Claessens An, Van de Vijver Koen, Van Bockstaele Dirk R, Wauters Jan, Berneman Zwi N, Van Marck Eric, Merregaert Joseph
Laboratory of Molecular Biotechnology, Department of Biomedical Sciences, Faculty of Medicine, University of Antwerp, Universiteitsplein 1, B-2610 Wilrijk, and Antwerp University Hospital, Edegem, Belgium.
Cell Biol Int. 2007 Nov;31(11):1323-30. doi: 10.1016/j.cellbi.2007.05.014. Epub 2007 May 26.

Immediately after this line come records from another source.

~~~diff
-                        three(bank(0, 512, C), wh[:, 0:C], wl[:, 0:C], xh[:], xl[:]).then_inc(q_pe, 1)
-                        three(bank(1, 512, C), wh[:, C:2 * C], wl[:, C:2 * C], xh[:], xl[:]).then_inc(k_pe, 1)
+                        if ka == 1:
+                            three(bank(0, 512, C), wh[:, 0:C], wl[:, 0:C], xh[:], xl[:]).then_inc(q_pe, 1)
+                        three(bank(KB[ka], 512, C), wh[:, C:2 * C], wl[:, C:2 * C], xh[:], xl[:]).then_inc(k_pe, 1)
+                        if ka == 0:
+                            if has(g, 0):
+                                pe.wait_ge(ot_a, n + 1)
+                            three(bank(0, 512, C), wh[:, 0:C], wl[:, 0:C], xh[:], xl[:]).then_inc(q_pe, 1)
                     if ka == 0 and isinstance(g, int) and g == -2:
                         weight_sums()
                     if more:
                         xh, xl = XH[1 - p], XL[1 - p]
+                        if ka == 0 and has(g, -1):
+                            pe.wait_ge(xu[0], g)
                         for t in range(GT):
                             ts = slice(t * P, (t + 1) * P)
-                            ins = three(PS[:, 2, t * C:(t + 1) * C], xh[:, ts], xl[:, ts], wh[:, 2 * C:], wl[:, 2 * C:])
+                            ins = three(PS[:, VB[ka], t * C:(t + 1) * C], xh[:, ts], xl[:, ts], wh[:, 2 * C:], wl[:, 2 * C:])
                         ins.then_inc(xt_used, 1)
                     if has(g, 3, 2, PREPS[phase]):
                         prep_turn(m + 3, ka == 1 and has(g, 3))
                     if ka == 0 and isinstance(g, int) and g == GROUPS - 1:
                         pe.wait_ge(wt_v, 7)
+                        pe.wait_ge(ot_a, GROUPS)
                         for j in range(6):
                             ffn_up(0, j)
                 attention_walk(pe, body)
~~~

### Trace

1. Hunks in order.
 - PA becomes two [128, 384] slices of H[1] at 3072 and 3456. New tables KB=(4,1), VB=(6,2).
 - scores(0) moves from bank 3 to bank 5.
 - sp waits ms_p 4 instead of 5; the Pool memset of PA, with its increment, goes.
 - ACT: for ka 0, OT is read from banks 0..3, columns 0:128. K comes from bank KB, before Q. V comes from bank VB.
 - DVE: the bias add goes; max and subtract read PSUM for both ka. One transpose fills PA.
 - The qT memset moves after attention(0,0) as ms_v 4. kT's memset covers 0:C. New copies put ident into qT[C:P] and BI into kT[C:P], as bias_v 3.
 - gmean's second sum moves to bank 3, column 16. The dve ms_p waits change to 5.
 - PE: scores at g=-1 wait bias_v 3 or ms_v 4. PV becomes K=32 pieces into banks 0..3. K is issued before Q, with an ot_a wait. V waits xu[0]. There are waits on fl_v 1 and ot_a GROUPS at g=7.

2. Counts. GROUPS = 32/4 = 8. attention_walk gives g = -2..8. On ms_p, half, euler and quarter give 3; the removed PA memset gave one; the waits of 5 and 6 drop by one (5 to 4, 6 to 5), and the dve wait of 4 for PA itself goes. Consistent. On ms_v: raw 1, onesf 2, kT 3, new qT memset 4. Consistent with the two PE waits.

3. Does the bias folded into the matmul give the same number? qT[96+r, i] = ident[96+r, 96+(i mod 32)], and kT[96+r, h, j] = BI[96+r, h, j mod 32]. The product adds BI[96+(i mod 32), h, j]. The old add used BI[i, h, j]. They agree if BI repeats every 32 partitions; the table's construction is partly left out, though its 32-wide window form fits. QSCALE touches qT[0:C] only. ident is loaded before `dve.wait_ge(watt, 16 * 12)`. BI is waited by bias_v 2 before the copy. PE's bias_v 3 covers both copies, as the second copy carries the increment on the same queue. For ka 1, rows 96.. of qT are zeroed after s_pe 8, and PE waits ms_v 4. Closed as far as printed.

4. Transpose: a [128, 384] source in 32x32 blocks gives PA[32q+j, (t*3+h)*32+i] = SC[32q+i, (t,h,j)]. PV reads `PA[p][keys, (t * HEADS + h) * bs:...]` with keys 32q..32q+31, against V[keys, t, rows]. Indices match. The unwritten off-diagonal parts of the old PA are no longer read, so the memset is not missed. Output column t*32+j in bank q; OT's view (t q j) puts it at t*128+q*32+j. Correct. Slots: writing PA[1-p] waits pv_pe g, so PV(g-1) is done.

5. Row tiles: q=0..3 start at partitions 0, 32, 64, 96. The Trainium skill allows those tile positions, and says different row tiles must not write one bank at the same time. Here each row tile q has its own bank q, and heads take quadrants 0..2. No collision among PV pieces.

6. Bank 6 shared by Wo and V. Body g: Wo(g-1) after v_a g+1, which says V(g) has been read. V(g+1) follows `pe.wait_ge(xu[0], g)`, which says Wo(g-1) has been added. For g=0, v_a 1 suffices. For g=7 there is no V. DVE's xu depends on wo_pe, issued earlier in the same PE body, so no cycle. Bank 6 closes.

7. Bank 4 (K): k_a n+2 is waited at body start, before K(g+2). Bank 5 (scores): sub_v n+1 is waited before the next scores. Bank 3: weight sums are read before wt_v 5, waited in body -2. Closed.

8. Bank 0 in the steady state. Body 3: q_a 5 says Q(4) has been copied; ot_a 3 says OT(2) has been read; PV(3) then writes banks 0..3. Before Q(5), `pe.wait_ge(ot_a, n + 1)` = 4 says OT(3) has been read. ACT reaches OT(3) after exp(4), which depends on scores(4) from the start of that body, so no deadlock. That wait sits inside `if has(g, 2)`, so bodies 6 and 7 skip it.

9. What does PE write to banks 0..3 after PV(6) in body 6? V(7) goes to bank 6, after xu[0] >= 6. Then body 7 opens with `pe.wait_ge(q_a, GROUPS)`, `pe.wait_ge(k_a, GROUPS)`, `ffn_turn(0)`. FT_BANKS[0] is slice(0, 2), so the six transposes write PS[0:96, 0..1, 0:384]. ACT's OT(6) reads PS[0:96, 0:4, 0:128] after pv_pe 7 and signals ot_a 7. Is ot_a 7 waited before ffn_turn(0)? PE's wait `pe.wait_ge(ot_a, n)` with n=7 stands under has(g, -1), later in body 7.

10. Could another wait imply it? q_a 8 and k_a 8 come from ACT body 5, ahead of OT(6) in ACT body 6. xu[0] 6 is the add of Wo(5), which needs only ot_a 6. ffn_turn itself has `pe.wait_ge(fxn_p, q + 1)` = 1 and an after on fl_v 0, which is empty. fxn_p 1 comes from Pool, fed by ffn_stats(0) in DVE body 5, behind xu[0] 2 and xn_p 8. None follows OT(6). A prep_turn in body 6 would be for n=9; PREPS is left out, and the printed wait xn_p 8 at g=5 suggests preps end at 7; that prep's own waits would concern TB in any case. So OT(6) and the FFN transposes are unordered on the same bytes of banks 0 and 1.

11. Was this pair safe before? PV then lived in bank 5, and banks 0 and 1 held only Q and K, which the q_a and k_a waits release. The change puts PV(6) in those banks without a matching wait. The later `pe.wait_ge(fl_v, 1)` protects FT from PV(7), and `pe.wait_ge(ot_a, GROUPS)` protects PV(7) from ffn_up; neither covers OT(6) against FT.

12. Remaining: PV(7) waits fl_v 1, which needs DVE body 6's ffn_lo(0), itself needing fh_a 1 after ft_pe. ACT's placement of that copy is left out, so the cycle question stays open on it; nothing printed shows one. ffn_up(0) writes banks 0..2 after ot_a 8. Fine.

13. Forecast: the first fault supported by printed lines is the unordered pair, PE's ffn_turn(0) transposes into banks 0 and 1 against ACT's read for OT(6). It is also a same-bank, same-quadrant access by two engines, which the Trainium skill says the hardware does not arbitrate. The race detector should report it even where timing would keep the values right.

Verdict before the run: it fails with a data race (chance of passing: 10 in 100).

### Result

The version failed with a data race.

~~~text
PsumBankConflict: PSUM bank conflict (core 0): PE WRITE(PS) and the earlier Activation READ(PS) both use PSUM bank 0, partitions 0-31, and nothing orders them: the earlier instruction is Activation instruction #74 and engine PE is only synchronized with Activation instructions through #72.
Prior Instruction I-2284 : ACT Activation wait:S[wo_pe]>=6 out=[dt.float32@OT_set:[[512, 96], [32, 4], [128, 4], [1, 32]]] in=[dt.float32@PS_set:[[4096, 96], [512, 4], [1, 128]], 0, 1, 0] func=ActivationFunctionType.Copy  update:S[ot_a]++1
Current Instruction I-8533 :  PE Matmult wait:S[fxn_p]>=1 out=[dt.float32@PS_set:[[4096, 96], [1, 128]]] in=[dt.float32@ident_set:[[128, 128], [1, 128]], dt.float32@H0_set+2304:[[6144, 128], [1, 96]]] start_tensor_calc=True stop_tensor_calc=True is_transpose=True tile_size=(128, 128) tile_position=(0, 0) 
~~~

The C-type lectin family is a group of animal proteins which can be distinguished from other lectins by the presence of a Ca2+-dependent carbohydrate recognition domain (CRD) in their protein sequence. They are classified into 17 groups according to their domain architecture and have a wide variety of functions. The human chondrolectin gene encodes transmembrane (CHODL, CHODLf) and soluble proteins (CHODLDeltaE, CHODLfDeltaE) belonging to the family of C-type lectins because of the presence of one CRD domain in their N-terminal region. The CHODL splice variants (CHODLf, CHODLDeltaE and CHODLfDeltaE) are differentially expressed in T lymphocytes. The transmembrane-containing isoform CHODLf is localized in the ER-Golgi apparatus. CHODLDeltaE and CHODLfDeltaE are devoid of the transmembrane domain and terminate in QDEL, an ER retention signal. In this paper we have investigated the expression of the CHODLDeltaE/CHODLfDeltaE protein. This variant localizes in the late endoplasmic reticulum. We detected the protein in spleen and tonsils in a small population of lymphocytes. Moreover, the isoform seems to be differentially expressed in thymocytes and lymphocytes suggesting an important biological function during T cell development.